Here, we evaluated the occurrence of false positive vertices or clusters from our simulations. We found that every single simulation yielded at least 1 false positive vertex after Bonferroni correction (FWER=1, Fig. 2). We noted that the FWER of 0.97 (SE=0.02) found for LMMs in the scenario of “1000 associated vertices,” came from three simulations returning no significant associations.

When evaluating the results at a cluster level, we found that using GLMs almost always resulted in one or more false positive cluster (Fig. 2; Table S1 in the Supplemental Material), leading to cluster FWER>85%. Cluster FWER was reduced to 49% to 72% using LMMs (Fig. 2; Table S1 in the Supplemental Material). Despite this improvement, no model ensured a cluster-FWER below 5%. LMMs also minimized the proportion of false positive clusters (cluster FDR), compared with the GLM approaches. At the extreme, more than 70% of the significant clusters were false positives using GLMs without covariate. This reduced to about 60% when controlling for age, sex, and ICV and further reduced to <17% using LMMs (Fig. 2; Table S1 in the Supplemental Material).

Next, we simulated phenotypes associated with a single type of measurement and reported the FWER for each type of measurement in Figs. S3–S6 in the Supplemental Material. This allowed evaluation of whether false positives could appear as a result of associations with vertices from other types of measurements. We found that using GLMs resulted in contamination of signal between all the different types of measurements, as indicated by FWER>5% (Figs. S3–S6 in the Supplemental Material). In comparison, LMMs always minimized the probability of false positives appearing on nonassociated types of measurement. In particular, LMMs ensured that associations on the cortex did not inflate the FPR on subcortical structures, and vice versa (FWER<5%).

3.2.4.

Statistical power

We found that the models differ in terms of FPR, which limits the direct comparison of TPR. Instead, we reported the statistical power, which consists of the TPR for a fixed level of FWER (cluster FWER<0.2). We found the LMMs to be more powerful than the GLMs (Fig. 2; Supplementary 2 in the Supplemental Material).

3.2.5.

Mapping precision

We defined mapping precision as the median size of the TP clusters. LMMs led to a more precise localization of the associations by minimizing the size of TP clusters (whether we looked a clusters median or maximal size, Fig. 3; Table S1 in the Supplemental Material).

Fig. 3

Mapping precision and prediction accuracy from significant vertices between the different models of mass-univariate analyses. The columns correspond to the different simulation scenarios. We simulated 100 phenotypic traits for each scenario. Bars represent ±SE across the 100 replicates. Clusters are composed of groups of contiguous vertices each significantly associated with the phenotype (after Bonferroni correction). We labeled them as TPs if they included a TP association. (Mapping) precision refers to the median size of the TP clusters.

JMI_9_5_052404_f003.png

The median size of TP clusters was reduced by a factor >10 on subcortical measurements, and by a factor greater than two on cortical thickness when using LMMs (Table S1 in the Supplemental Material). Of note, positive clusters on cortical surface area were particularly small (most clusters were composed of a single vertex), independent of the model used, Fig. 3; Table S1 in the Supplemental Material). However, LMMs still offered a greater precision than the GLMs when considering the maximal cluster size (Table S1 and Figs. S3–S6 in the Supplemental Material).

3.2.6.

Prediction accuracy from significant vertices

As a way of aggregating the previous metrics of performance, we compared prediction accuracy achieved from significant vertices, using the UKB replication sample. Across all models and scenarios, selecting the top vertex per significant cluster maximized prediction accuracy, compared with including all significant vertices. This was expected, as significant vertices from the same cluster tag likely redundant information, leading to overweight the prediction signal coming from large clusters.
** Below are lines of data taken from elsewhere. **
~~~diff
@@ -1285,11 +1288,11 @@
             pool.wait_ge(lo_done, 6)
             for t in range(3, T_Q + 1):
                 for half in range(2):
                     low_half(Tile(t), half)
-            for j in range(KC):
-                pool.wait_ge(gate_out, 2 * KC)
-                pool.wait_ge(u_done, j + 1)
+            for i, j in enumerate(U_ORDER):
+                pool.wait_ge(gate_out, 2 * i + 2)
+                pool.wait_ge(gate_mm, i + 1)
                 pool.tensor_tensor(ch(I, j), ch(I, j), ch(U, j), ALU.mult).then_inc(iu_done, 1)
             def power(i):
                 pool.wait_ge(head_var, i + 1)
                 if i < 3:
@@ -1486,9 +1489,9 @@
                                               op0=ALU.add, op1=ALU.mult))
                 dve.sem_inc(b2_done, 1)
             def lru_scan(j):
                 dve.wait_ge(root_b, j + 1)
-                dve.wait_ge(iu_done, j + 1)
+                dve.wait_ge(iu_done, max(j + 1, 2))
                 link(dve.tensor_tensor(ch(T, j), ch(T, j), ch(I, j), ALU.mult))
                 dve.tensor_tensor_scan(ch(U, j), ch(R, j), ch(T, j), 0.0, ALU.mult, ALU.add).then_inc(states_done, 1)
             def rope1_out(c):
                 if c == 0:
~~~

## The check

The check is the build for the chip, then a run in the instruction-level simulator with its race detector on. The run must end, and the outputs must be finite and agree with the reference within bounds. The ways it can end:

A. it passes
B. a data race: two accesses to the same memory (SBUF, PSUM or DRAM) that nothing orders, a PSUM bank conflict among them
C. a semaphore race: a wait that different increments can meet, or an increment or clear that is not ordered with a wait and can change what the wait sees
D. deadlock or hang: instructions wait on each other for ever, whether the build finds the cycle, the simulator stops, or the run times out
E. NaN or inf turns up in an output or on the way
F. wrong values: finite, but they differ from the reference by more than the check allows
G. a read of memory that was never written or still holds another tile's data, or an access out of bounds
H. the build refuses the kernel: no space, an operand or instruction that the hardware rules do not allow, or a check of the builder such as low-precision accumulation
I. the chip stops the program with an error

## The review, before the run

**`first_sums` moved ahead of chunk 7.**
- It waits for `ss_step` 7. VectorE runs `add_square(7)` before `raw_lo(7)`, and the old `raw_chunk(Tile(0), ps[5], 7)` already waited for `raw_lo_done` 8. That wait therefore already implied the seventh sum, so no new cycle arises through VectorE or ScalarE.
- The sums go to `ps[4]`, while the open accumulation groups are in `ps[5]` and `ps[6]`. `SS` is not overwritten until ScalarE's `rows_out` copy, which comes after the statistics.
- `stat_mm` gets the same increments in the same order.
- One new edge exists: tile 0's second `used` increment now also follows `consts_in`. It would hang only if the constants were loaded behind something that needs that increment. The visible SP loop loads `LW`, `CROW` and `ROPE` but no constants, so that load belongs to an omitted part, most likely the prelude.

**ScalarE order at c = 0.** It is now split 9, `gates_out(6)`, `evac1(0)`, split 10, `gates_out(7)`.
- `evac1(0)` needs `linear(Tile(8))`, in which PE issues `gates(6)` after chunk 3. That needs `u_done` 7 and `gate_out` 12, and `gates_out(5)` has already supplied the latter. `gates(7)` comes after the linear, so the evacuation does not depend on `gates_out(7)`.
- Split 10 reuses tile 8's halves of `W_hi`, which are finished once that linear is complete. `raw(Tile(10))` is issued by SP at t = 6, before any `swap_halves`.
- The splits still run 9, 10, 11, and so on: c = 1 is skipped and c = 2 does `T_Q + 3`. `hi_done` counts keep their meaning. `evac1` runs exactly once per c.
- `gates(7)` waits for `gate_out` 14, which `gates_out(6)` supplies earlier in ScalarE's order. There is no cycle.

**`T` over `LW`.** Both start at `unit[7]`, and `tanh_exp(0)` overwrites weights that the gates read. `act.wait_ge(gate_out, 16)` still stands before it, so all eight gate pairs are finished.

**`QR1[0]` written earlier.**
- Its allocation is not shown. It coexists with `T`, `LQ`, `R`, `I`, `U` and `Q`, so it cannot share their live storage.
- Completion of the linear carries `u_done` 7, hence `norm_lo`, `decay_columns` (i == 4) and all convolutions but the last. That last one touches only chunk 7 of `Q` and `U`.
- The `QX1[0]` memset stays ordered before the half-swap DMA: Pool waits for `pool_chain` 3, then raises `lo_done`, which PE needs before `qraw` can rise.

In simulation scenarios 1 and 2, we found that including more covariates in the GLMs resulted in greater prediction accuracy despite that predictors included fewer vertices (Fig. 3; Table S1 in the Supplemental Material). In addition, LMMs yielded marginally better prediction accuracy than the best GLM using even fewer vertices (Fig. 3; Table S1 in the Supplemental Material), consistent with observation from previous studies.6,9 For the third simulation scenario, the prediction accuracy was comparable and limited for all models (Fig. 3; Table S1 in the Supplemental Material).

3.2.7.

Analyses using smoothed cortical surfaces

We repeated the analysis using smoothed cortical meshes of surface and thickness (FWHM = 20 mm), which is more commonly used in the literature than unsmoothed meshes (Tables S4–S8 in the Supplemental Material). We sought to investigate how robust our results were to such variation of MRI processing.
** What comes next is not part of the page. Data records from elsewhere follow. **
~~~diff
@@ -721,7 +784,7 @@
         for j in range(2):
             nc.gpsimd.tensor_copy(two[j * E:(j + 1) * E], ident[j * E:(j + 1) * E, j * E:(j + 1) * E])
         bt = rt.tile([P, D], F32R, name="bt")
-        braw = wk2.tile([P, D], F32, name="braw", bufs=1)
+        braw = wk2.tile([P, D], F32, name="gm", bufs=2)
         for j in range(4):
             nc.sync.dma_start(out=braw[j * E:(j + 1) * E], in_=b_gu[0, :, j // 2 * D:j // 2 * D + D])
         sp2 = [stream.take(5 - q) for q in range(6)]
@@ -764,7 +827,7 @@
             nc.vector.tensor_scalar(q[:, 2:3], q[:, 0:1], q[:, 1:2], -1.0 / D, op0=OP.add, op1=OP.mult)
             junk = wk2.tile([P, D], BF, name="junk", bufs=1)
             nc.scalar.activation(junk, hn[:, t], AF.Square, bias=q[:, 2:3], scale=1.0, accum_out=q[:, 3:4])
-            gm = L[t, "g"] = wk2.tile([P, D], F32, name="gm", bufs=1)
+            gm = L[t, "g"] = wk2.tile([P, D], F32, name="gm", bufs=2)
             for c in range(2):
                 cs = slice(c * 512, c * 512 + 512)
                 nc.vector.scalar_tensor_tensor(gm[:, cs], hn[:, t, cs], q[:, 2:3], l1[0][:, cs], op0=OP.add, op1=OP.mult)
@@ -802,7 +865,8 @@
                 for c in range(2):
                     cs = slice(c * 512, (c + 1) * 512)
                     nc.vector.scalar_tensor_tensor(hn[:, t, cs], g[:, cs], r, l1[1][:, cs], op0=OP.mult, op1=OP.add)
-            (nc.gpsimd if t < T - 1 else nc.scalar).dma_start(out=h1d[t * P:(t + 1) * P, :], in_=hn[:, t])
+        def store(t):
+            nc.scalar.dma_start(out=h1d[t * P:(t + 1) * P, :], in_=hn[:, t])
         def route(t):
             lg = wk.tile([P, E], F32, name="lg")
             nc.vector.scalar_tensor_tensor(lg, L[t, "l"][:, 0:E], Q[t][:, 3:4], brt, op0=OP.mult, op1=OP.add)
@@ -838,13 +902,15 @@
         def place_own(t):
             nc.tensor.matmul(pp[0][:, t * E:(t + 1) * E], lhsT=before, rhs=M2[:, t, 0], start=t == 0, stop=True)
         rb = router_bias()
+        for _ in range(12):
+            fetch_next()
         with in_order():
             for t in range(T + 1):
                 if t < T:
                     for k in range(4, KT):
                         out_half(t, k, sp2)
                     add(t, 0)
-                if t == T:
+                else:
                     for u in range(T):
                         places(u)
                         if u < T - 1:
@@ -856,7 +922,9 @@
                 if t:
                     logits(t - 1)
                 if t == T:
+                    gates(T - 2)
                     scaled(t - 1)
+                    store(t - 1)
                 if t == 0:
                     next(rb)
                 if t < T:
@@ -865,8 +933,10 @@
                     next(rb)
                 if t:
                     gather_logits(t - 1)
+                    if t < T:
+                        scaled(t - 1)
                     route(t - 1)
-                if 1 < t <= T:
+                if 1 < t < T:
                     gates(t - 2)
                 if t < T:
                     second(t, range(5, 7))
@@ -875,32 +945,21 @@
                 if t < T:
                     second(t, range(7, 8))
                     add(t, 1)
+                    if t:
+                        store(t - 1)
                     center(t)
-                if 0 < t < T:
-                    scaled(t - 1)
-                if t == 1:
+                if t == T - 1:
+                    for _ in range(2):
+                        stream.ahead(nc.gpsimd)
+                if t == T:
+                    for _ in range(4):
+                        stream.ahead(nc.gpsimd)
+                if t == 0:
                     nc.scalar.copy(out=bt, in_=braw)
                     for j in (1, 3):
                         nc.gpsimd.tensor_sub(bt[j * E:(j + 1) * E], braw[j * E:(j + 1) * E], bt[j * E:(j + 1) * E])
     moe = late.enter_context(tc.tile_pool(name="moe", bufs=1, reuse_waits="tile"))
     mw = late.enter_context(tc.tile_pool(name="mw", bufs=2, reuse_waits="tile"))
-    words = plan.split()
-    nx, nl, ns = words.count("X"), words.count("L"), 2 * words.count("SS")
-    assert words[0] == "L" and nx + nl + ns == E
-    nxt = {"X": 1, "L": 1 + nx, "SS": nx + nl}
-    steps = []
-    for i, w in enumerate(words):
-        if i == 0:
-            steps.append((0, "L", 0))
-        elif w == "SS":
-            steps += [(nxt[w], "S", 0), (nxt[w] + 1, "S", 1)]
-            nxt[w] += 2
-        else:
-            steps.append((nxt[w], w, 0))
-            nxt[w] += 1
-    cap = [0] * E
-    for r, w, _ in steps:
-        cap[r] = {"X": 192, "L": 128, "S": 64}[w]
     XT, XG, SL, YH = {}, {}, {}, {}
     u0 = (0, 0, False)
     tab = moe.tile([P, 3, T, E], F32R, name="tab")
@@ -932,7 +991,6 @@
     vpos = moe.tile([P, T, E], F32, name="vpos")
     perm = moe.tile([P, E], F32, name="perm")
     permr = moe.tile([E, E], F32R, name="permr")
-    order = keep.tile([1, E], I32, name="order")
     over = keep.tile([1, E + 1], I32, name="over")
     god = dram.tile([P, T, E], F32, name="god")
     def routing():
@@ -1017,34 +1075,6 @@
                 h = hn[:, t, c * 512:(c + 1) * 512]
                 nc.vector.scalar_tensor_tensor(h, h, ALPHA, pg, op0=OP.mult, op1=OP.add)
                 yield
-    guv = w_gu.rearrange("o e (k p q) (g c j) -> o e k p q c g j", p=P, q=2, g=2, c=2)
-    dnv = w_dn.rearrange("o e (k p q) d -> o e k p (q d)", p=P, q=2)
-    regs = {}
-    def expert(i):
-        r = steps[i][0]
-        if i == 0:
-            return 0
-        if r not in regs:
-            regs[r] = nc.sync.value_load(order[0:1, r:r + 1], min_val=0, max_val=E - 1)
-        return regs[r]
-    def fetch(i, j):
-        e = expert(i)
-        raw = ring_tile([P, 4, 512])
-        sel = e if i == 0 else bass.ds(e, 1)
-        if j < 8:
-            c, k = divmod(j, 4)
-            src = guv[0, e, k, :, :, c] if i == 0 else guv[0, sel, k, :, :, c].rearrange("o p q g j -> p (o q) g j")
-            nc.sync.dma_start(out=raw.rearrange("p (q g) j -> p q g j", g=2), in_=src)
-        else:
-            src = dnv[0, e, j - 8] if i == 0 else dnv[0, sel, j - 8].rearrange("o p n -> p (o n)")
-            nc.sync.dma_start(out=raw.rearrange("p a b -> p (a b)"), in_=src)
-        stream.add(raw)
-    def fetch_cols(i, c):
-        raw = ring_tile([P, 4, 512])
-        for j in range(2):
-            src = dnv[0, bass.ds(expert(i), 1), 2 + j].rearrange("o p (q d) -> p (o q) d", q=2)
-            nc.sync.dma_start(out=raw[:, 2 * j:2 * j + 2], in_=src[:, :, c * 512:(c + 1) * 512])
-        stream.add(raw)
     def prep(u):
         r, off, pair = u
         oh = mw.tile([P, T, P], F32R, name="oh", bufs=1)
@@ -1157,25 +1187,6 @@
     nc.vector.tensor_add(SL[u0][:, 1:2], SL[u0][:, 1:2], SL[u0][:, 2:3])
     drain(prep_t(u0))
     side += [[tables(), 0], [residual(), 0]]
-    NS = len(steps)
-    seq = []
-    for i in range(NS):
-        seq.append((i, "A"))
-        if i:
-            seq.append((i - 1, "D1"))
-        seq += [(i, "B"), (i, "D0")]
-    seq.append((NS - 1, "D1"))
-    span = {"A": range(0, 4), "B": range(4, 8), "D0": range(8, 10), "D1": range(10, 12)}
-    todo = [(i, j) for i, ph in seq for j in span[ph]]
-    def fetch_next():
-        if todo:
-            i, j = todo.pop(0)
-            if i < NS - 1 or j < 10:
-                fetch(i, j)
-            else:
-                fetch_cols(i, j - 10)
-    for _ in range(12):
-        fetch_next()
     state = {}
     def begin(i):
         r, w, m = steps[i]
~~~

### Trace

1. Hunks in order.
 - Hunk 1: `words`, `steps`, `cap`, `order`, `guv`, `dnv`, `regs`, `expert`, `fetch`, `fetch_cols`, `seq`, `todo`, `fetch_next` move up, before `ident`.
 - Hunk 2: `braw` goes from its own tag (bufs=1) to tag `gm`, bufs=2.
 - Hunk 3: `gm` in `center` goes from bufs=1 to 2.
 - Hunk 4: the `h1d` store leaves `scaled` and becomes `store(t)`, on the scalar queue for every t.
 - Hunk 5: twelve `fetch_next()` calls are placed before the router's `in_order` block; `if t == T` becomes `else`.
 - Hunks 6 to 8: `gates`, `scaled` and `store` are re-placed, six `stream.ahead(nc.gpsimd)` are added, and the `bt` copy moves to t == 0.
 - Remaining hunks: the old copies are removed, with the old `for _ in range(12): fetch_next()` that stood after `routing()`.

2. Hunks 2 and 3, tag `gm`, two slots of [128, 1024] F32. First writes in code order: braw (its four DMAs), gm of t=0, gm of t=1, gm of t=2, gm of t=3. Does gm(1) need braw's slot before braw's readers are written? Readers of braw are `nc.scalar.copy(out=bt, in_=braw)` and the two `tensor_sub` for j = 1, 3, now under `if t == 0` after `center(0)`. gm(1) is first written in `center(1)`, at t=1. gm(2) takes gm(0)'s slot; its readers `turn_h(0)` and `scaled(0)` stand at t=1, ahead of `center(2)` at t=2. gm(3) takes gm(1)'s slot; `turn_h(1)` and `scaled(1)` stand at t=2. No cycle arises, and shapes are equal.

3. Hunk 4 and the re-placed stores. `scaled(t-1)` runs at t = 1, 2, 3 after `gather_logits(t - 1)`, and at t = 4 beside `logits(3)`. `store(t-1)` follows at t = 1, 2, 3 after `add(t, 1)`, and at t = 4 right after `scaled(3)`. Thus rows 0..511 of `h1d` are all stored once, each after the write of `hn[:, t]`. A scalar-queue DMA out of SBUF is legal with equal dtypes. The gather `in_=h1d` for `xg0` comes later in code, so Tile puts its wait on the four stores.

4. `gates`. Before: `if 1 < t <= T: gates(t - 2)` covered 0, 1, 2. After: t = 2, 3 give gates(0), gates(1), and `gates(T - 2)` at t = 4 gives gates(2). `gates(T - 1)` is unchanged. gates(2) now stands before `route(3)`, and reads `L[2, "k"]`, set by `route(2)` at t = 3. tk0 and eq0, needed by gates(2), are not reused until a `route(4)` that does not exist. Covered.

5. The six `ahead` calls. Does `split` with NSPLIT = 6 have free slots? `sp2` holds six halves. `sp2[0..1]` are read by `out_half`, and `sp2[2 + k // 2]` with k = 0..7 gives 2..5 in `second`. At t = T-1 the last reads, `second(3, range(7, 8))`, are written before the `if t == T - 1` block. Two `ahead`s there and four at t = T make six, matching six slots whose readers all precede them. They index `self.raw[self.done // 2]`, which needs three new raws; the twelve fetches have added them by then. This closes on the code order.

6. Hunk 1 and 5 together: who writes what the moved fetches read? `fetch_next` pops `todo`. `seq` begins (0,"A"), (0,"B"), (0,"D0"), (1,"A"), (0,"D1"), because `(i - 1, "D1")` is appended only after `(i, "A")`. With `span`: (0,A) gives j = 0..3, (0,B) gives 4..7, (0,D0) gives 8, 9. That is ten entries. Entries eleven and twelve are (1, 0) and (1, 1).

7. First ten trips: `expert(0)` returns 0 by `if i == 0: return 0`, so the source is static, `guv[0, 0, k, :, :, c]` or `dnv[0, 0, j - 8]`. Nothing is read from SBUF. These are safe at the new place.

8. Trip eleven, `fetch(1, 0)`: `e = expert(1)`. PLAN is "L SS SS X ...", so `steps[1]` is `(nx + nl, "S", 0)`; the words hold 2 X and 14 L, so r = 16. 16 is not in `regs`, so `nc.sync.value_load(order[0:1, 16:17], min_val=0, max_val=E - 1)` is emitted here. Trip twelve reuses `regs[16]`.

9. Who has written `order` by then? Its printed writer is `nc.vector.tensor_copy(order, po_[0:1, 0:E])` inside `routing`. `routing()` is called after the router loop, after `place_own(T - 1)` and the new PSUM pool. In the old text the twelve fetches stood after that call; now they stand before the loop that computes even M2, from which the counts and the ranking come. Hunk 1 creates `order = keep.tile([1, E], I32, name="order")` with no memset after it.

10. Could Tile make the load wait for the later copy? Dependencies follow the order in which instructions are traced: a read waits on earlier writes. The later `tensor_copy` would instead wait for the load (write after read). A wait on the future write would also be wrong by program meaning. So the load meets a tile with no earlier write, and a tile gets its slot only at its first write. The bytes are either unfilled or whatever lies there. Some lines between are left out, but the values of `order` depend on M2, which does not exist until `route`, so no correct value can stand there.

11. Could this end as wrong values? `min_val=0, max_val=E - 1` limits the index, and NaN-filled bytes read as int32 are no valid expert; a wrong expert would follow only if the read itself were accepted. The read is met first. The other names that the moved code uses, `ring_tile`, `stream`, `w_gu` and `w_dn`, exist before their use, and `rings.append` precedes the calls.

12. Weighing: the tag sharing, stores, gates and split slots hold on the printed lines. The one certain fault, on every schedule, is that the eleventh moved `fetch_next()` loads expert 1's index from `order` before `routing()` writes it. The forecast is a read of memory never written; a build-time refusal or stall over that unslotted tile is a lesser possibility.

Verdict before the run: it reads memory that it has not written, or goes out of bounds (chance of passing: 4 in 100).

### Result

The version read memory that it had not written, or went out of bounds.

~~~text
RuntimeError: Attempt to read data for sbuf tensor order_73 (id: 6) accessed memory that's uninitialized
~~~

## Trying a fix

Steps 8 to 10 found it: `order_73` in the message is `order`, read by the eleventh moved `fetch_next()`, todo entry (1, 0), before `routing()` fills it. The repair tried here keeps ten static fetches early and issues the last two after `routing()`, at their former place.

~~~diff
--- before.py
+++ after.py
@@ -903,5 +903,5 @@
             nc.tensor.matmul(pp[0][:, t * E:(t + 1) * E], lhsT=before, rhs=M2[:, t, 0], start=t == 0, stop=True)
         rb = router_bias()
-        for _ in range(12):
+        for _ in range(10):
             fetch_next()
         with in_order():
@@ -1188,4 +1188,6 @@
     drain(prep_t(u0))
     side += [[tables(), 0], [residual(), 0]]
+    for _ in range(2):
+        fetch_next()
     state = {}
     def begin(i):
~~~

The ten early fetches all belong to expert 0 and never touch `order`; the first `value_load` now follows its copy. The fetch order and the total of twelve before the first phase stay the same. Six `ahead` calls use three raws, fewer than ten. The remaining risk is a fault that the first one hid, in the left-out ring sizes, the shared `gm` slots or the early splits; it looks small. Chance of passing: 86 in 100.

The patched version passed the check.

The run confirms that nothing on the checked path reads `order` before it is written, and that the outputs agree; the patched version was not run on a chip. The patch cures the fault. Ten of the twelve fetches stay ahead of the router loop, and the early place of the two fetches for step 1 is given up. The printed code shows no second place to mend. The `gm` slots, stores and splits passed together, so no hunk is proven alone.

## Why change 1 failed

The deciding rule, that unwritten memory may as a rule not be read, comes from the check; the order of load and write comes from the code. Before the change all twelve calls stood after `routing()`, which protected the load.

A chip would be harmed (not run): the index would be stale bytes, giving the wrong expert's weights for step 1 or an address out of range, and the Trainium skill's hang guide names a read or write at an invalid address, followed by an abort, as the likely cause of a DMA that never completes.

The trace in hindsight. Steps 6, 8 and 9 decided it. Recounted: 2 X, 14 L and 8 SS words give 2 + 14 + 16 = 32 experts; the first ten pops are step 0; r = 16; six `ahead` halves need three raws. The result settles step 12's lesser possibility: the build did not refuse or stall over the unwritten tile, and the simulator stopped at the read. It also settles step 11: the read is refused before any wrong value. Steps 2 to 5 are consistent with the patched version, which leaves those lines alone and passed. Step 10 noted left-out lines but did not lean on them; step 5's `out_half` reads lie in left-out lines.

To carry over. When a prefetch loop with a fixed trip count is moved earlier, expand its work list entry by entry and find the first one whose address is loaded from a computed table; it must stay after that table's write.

Overall, smoothing did not change the results of the model comparison. LMMs resulted again in a reduced FPR (lower cluster FWER and cluster FDR) as well as reduced power (seemingly more important than in the unsmoothed case). LMMs maximized mapping precision and prediction accuracy, despite relying on fewer significant clusters (Fig. S7 in the Supplemental Material). Of note, performing analyses on smoothed data decreased the mapping precision, leading to TP clusters roughly 10 times larger on cortical meshes (Fig. 2; Fig. S7 in the Supplemental Material).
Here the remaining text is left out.